Le montant de 10 000 € constitue un cap symbolique supplémentaire. Les organismes bancaires doivent signaler à la cellule Tracfin tout retrait ou versement d'espèces dont le montant cumulé dépasse 10 000 € sur un même mois calendaire. Ce signalement systématique, appelé communication systématique d'information, ne signifie absolument pas que vous êtes suspecté de quoi que ce soit. Il s'agit d'une simple obligation statistique, distincte de la déclaration de soupçon qui, elle, cible des opérations réellement atypiques.
Le silence absolu, la règle la plus déroutante
Voici ce qui échappe presque toujours au grand public : si votre banque a des doutes sérieux et transmet une déclaration de soupçon à Tracfin, elle n'a strictement pas le droit de vous en informer. Elle n'a pas le droit de révéler au client l'existence d'un soupçon ni d'une déclaration éventuelle à Tracfin, ce secret professionnel étant absolu. Une contre-intuition presque vertigineuse : votre conseiller peut vous sourire poliment en vous demandant "juste un petit justificatif" tout en sachant pertinemment qu'une procédure est enclenchée en coulisses, sans jamais pouvoir vous le dire.
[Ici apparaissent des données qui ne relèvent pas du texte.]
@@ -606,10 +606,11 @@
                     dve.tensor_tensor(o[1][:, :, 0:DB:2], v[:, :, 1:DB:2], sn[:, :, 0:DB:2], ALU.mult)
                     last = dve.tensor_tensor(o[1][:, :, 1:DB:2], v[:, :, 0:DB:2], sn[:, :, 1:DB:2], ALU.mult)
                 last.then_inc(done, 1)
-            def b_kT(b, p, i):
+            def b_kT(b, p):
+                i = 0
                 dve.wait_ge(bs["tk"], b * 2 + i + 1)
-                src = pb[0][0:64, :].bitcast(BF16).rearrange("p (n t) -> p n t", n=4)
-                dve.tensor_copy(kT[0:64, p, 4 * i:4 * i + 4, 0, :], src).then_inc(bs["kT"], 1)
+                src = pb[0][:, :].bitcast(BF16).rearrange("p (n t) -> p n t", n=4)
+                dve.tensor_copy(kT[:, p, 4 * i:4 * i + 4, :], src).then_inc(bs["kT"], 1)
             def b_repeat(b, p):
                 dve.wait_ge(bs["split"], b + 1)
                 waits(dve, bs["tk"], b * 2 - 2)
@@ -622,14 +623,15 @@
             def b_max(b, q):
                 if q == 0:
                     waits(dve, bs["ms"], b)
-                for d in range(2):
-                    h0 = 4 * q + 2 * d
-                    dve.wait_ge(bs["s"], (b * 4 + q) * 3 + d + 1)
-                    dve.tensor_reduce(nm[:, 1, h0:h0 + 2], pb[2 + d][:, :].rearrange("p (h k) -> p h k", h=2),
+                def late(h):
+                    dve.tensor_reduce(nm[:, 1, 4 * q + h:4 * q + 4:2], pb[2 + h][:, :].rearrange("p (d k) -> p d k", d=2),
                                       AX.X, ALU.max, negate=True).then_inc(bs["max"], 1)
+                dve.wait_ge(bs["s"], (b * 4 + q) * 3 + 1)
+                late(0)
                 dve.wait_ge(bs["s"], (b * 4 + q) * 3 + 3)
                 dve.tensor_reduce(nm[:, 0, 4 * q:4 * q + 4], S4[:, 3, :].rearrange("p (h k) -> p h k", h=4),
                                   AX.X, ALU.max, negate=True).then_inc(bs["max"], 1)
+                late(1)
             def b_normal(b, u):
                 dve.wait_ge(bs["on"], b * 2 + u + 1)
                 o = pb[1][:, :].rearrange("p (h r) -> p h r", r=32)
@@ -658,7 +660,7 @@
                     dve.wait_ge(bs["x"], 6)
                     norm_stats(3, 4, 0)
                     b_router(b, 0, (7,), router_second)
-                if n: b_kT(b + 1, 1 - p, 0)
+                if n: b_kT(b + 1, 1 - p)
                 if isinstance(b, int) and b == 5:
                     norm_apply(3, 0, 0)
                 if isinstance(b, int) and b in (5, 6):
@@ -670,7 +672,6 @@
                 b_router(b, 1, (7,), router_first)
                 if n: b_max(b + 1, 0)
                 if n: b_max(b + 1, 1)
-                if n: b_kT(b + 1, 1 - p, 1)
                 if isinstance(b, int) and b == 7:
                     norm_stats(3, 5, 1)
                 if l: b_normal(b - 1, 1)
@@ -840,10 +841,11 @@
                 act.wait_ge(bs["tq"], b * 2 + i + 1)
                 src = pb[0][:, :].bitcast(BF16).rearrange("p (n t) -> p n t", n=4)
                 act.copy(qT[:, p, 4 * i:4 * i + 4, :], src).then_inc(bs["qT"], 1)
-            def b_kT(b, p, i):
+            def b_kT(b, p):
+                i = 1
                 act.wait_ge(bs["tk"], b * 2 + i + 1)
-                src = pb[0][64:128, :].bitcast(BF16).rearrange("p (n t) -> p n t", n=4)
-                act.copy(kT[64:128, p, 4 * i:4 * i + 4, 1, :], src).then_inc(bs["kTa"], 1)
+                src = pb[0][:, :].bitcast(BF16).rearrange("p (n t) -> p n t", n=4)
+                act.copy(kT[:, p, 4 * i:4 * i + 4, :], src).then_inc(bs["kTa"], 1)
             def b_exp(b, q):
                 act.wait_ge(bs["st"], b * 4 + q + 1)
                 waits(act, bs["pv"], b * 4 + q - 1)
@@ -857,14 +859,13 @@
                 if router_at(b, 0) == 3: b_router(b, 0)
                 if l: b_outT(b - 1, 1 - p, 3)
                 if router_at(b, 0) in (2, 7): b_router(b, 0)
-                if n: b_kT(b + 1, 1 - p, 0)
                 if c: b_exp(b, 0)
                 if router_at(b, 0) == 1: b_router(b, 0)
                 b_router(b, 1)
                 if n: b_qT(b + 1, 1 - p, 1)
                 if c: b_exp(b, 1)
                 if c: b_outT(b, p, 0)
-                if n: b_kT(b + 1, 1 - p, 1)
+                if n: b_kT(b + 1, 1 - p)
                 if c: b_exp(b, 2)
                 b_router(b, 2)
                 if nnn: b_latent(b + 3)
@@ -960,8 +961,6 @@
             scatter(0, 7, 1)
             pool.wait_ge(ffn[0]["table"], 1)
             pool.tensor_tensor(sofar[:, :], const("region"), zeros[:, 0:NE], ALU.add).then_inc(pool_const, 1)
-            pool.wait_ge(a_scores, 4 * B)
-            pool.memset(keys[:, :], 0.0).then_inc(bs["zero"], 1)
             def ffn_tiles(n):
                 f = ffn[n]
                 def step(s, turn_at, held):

Ce mutisme obligatoire nourrit forcément une forme de malaise diffus chez le client honnête, celui qui n'a strictement rien à cacher mais qui sent le regard suspicieux planer sur une opération pourtant banale. Un achat de voiture d'occasion, un cadeau de mariage, une rénovation payée en liquide à un artisan : autant de motifs parfaitement légitimes qui peuvent malgré tout déclencher des questions.
Comment éviter la mauvaise surprise au guichet
La parade la plus efficace reste l'anticipation. Pour faire un retrait en liquide important au guichet de sa banque, il faut prévenir son banquier 48 heures au moins à l'avance, ce délai permettant à l'agence de commander physiquement les billets, souvent absents du coffre local pour des raisons de sécurité. Préparer en amont une facture, un compromis de vente ou un simple mot expliquant l'usage prévu des fonds évite bien des allers-retours frustrants.
Le refus arbitraire, lui, n'a rien de légal. La banque ne peut pas s'opposer indéfiniment à la restitution de vos fonds sans motif recevable ; en cas de blocage persistant et injustifié, le recours au médiateur bancaire reste gratuit et souvent efficace pour débloquer la situation. Un détail à connaître avant de se présenter, liasse de justificatifs sous le bras, devant un guichet qui n'attendait peut-être qu'une simple explication écrite.